Below are some records. Return exactly the lines from the one with "i in range(R)]" to the one with "bytes, one bank.", and nothing else.

_ _ _ _

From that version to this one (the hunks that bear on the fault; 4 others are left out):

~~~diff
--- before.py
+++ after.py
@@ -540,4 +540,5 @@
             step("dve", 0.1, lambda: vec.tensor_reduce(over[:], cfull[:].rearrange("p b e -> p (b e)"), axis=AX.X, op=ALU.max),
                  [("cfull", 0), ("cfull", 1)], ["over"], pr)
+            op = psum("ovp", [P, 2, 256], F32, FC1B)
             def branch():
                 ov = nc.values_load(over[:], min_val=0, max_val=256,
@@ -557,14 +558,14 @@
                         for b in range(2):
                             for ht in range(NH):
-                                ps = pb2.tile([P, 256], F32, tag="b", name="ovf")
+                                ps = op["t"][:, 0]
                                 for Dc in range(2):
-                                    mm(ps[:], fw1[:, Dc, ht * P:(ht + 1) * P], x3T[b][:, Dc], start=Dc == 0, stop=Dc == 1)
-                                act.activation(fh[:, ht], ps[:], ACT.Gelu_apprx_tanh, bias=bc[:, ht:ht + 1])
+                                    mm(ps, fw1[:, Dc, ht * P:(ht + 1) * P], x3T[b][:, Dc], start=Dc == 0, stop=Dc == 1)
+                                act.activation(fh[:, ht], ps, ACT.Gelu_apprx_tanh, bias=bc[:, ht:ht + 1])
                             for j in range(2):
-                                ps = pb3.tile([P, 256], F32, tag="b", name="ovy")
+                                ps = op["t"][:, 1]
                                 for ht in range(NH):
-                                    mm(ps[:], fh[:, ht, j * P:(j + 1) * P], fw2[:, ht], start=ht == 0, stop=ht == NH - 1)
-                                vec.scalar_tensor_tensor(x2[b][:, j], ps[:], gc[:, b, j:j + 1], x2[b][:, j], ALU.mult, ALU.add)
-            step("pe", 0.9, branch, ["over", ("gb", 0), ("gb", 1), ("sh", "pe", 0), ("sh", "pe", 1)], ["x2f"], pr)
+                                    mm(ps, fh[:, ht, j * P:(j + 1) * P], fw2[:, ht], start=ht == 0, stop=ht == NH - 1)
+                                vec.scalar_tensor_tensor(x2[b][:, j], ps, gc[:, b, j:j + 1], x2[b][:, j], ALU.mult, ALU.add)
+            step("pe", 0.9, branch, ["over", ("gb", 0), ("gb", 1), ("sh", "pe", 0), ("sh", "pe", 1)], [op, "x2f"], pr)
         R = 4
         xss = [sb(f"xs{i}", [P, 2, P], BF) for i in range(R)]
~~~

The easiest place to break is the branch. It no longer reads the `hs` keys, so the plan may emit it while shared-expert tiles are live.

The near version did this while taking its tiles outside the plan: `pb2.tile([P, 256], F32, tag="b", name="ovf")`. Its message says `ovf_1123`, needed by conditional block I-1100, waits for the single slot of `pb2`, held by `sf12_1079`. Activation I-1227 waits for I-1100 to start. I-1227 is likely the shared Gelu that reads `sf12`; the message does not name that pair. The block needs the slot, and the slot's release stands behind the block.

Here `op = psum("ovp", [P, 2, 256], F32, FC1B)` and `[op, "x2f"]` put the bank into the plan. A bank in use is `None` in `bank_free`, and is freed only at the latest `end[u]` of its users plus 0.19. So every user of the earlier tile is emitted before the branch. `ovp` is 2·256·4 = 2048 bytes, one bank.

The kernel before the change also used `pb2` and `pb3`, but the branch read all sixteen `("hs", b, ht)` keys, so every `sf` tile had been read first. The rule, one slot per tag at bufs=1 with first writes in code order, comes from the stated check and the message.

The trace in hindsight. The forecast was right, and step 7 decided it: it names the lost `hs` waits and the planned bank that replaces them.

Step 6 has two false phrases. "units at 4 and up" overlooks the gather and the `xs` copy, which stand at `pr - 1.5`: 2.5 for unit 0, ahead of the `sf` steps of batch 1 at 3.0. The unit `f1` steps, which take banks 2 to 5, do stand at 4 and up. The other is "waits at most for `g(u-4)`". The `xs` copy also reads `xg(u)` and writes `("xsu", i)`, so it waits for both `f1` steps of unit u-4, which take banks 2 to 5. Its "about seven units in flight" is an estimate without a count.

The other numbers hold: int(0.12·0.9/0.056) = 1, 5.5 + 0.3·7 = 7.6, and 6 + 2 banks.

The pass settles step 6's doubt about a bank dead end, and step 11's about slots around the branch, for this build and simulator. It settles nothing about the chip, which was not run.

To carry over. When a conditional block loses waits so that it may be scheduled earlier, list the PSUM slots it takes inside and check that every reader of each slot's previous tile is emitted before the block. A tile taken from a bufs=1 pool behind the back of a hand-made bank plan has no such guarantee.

_ _ _ _

• [TASK SOLUTION]
         xss = [sb(f"xs{i}", [P, 2, P], BF) for i in range(R)]
~~~

The easiest place to break is the branch. It no longer reads the `hs` keys, so the plan may emit it while shared-expert tiles are live.

The near version did this while taking its tiles outside the plan: `pb2.tile([P, 256], F32, tag="b", name="ovf")`. Its message says `ovf_1123`, needed by conditional block I-1100, waits for the single slot of `pb2`, held by `sf12_1079`. Activation I-1227 waits for I-1100 to start. I-1227 is likely the shared Gelu that reads `sf12`; the message does not name that pair. The block needs the slot, and the slot's release stands behind the block.

Here `op = psum("ovp", [P, 2, 256], F32, FC1B)` and `[op, "x2f"]` put the bank into the plan. A bank in use is `None` in `bank_free`, and is freed only at the latest `end[u]` of its users plus 0.19. So every user of the earlier tile is emitted before the branch. `ovp` is 2·256·4 = 2048 bytes, one bank.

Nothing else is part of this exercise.